The Civil Rights Act of 1964, known affectionately to employers as Title VII, prohibits discrimination in employment. It also established the EEOC to provide what was intended to be a system for investigating and resolving employment complaints without litigation. The enforcement provisions of Title VII, however, are available only to bona fide employees. But, almost one hundred years before Congress passed the Civil Rights Act of 1964, it enacted the Civil Rights Act of 1866. That statute provides that “all persons . . . shall have the same right to make and enforce contracts . . . as is enjoyed by white citizens.” An action based on this statute has come to be known as a Section 1981 claim because the statute was codified at 42 U.S.C. § 1981. Section 1981 protects both employees and non-employees, and is not limited to contracts of employment.

There are a number of differences between Title VII and Section 1981. The scope of Title VII’s prohibitions is broader. It prohibits discrimination on the basis of race, religion, sex, or national origin, while Section 1981 addresses only discrimination of the basis of race. The coverage provisions of Title VII, however, are much narrower. Title VII applies only to employers in interstate commerce with 15 or more employees and excludes federal and state governments, Indian tribes, and private clubs. Section 1981 applies to any person or entity that contracts. Title VII requires filing a charge with the EEOC within a defined number days of the act complained of, while Section 1981 does not require any pre-litigation filing with a state or federal agency and allows two years in which to bring suit.

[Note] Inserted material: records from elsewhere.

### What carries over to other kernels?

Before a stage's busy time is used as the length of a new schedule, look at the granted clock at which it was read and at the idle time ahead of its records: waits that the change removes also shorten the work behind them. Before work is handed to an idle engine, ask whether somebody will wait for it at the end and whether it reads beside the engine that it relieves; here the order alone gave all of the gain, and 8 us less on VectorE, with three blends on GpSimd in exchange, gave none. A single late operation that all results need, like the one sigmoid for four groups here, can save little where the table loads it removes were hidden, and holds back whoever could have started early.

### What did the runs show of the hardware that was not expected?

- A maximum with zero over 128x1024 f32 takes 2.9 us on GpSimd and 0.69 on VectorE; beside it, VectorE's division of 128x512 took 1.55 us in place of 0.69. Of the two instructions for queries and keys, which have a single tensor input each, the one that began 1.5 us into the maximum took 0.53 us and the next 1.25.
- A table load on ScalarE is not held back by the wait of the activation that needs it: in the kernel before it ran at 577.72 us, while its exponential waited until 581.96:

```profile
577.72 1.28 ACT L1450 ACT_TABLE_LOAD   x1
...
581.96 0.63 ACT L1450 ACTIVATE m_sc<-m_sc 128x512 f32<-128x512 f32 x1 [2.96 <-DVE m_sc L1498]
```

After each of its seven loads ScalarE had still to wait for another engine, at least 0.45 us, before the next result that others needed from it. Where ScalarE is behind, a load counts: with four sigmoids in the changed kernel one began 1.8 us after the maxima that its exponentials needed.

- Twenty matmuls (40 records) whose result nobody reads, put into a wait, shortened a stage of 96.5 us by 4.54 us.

Although Section 1981 claims have been brought for well over a century, actions by independent contractors are a fairly new development. Recent cases have included claims by sales representatives, individual truckers for hire, a company providing landscaping services to a county, and a company who maintained parking lots for a retailer. In addition, Section 1981 has been interpreted to apply to claims of retaliation and hostile work environment based upon race.

The moral of this story is that you must treat those with whom you contract just as you are required to treat those who you employ. It’s the law.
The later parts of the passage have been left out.